■ **Exercise directions**:
Below are the records; restate all of them word for word.

■ **Extracted entries**:
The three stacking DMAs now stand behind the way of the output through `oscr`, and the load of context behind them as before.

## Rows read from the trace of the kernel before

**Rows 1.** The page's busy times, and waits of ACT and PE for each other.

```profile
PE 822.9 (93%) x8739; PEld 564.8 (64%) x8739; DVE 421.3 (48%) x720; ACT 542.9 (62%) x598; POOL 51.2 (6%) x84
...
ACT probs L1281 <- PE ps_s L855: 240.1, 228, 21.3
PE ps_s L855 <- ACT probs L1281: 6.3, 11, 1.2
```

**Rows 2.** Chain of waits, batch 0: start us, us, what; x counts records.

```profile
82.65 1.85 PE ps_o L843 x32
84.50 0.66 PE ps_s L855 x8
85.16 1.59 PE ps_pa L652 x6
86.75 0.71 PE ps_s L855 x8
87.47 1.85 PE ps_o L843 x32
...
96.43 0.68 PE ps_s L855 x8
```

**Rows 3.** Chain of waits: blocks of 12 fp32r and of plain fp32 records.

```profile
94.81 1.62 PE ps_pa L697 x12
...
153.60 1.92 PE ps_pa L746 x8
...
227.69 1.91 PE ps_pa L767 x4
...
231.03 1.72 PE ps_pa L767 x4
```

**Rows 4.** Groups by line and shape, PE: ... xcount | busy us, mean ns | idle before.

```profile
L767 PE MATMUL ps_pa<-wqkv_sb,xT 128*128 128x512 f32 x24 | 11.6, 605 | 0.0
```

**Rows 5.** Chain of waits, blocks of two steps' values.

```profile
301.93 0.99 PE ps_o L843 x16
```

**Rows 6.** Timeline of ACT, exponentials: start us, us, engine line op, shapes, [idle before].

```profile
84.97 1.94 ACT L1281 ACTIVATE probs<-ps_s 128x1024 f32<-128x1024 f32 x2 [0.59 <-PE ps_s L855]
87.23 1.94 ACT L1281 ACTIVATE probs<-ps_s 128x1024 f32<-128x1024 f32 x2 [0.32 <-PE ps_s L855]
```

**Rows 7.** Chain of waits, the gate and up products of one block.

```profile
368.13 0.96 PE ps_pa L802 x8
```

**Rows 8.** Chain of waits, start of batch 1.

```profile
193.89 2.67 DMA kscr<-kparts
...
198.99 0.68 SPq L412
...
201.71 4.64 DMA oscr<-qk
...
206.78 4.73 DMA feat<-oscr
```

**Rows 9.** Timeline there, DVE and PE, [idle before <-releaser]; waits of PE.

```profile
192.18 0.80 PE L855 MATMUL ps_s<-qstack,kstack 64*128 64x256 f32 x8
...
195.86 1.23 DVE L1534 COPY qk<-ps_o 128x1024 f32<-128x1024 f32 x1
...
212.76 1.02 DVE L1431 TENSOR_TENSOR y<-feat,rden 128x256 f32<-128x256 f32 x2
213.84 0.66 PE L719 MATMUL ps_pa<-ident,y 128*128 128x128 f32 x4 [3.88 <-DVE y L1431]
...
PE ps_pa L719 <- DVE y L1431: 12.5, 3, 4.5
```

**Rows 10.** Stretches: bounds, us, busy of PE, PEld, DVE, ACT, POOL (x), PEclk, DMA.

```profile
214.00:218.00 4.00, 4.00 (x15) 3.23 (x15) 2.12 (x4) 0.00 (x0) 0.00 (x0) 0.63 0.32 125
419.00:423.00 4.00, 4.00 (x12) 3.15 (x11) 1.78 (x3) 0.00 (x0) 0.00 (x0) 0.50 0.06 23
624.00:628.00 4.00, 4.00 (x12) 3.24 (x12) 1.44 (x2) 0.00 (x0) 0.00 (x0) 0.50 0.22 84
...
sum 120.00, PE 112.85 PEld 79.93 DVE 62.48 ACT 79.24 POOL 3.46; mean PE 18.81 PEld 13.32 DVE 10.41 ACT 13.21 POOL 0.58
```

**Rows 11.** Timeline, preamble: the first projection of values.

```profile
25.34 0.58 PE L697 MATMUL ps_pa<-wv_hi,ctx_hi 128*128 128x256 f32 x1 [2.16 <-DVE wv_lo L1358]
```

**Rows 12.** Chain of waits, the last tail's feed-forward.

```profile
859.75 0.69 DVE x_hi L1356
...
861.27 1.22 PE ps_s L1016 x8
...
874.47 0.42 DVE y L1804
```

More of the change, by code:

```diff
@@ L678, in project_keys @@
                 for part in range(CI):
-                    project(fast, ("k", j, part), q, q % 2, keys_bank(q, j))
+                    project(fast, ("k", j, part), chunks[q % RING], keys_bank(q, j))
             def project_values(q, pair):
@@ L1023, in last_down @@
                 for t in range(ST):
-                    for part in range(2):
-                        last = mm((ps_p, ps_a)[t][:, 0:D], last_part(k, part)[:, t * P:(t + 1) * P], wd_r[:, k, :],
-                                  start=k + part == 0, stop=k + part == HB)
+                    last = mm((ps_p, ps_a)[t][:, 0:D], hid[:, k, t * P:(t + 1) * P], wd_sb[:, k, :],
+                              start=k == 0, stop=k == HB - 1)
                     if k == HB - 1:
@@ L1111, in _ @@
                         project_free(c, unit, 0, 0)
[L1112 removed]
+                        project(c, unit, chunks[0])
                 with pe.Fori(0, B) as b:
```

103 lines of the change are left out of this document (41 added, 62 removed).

■ **Response to the task**:
The three stacking DMAs now stand behind the way of the output through `oscr`, and the load of context behind them as before.

## Rows read from the trace of the kernel before

**Rows 1.** The page's busy times, and waits of ACT and PE for each other.

```profile
PE 822.9 (93%) x8739; PEld 564.8 (64%) x8739; DVE 421.3 (48%) x720; ACT 542.9 (62%) x598; POOL 51.2 (6%) x84
...
ACT probs L1281 <- PE ps_s L855: 240.1, 228, 21.3
PE ps_s L855 <- ACT probs L1281: 6.3, 11, 1.2
```

**Rows 2.** Chain of waits, batch 0: start us, us, what; x counts records.

```profile
82.65 1.85 PE ps_o L843 x32
84.50 0.66 PE ps_s L855 x8
85.16 1.59 PE ps_pa L652 x6
86.75 0.71 PE ps_s L855 x8
87.47 1.85 PE ps_o L843 x32
...
96.43 0.68 PE ps_s L855 x8
```

**Rows 3.** Chain of waits: blocks of 12 fp32r and of plain fp32 records.

```profile
94.81 1.62 PE ps_pa L697 x12
...
153.60 1.92 PE ps_pa L746 x8
...
227.69 1.91 PE ps_pa L767 x4
...
231.03 1.72 PE ps_pa L767 x4
```

**Rows 4.** Groups by line and shape, PE: ... xcount | busy us, mean ns | idle before.

```profile
L767 PE MATMUL ps_pa<-wqkv_sb,xT 128*128 128x512 f32 x24 | 11.6, 605 | 0.0
```

**Rows 5.** Chain of waits, blocks of two steps' values.

```profile
301.93 0.99 PE ps_o L843 x16
```

**Rows 6.** Timeline of ACT, exponentials: start us, us, engine line op, shapes, [idle before].

```profile
84.97 1.94 ACT L1281 ACTIVATE probs<-ps_s 128x1024 f32<-128x1024 f32 x2 [0.59 <-PE ps_s L855]
87.23 1.94 ACT L1281 ACTIVATE probs<-ps_s 128x1024 f32<-128x1024 f32 x2 [0.32 <-PE ps_s L855]
```

**Rows 7.** Chain of waits, the gate and up products of one block.

```profile
368.13 0.96 PE ps_pa L802 x8
```

**Rows 8.** Chain of waits, start of batch 1.

```profile
193.89 2.67 DMA kscr<-kparts
...
198.99 0.68 SPq L412
...
201.71 4.64 DMA oscr<-qk
...
206.78 4.73 DMA feat<-oscr
```

**Rows 9.** Timeline there, DVE and PE, [idle before <-releaser]; waits of PE.

```profile
192.18 0.80 PE L855 MATMUL ps_s<-qstack,kstack 64*128 64x256 f32 x8
...
195.86 1.23 DVE L1534 COPY qk<-ps_o 128x1024 f32<-128x1024 f32 x1
...
212.76 1.02 DVE L1431 TENSOR_TENSOR y<-feat,rden 128x256 f32<-128x256 f32 x2
213.84 0.66 PE L719 MATMUL ps_pa<-ident,y 128*128 128x128 f32 x4 [3.88 <-DVE y L1431]
...
PE ps_pa L719 <- DVE y L1431: 12.5, 3, 4.5
```

**Rows 10.** Stretches: bounds, us, busy of PE, PEld, DVE, ACT, POOL (x), PEclk, DMA.

```profile
214.00:218.00 4.00, 4.00 (x15) 3.23 (x15) 2.12 (x4) 0.00 (x0) 0.00 (x0) 0.63 0.32 125
419.00:423.00 4.00, 4.00 (x12) 3.15 (x11) 1.78 (x3) 0.00 (x0) 0.00 (x0) 0.50 0.06 23
624.00:628.00 4.00, 4.00 (x12) 3.24 (x12) 1.44 (x2) 0.00 (x0) 0.00 (x0) 0.50 0.22 84
...
sum 120.00, PE 112.85 PEld 79.93 DVE 62.48 ACT 79.24 POOL 3.46; mean PE 18.81 PEld 13.32 DVE 10.41 ACT 13.21 POOL 0.58
```

**Rows 11.** Timeline, preamble: the first projection of values.

```profile
25.34 0.58 PE L697 MATMUL ps_pa<-wv_hi,ctx_hi 128*128 128x256 f32 x1 [2.16 <-DVE wv_lo L1358]
```

**Rows 12.** Chain of waits, the last tail's feed-forward.

```profile
859.75 0.69 DVE x_hi L1356
...
861.27 1.22 PE ps_s L1016 x8
...
874.47 0.42 DVE y L1804
```

More of the change, by code:

```diff
@@ L678, in project_keys @@
                 for part in range(CI):
-                    project(fast, ("k", j, part), q, q % 2, keys_bank(q, j))
+                    project(fast, ("k", j, part), chunks[q % RING], keys_bank(q, j))
             def project_values(q, pair):
@@ L1023, in last_down @@
                 for t in range(ST):
-                    for part in range(2):
-                        last = mm((ps_p, ps_a)[t][:, 0:D], last_part(k, part)[:, t * P:(t + 1) * P], wd_r[:, k, :],
-                                  start=k + part == 0, stop=k + part == HB)
+                    last = mm((ps_p, ps_a)[t][:, 0:D], hid[:, k, t * P:(t + 1) * P], wd_sb[:, k, :],
+                              start=k == 0, stop=k == HB - 1)
                     if k == HB - 1:
@@ L1111, in _ @@
                         project_free(c, unit, 0, 0)
[L1112 removed]
+                        project(c, unit, chunks[0])
                 with pe.Fori(0, B) as b:
```

103 lines of the change are left out of this document (41 added, 62 removed).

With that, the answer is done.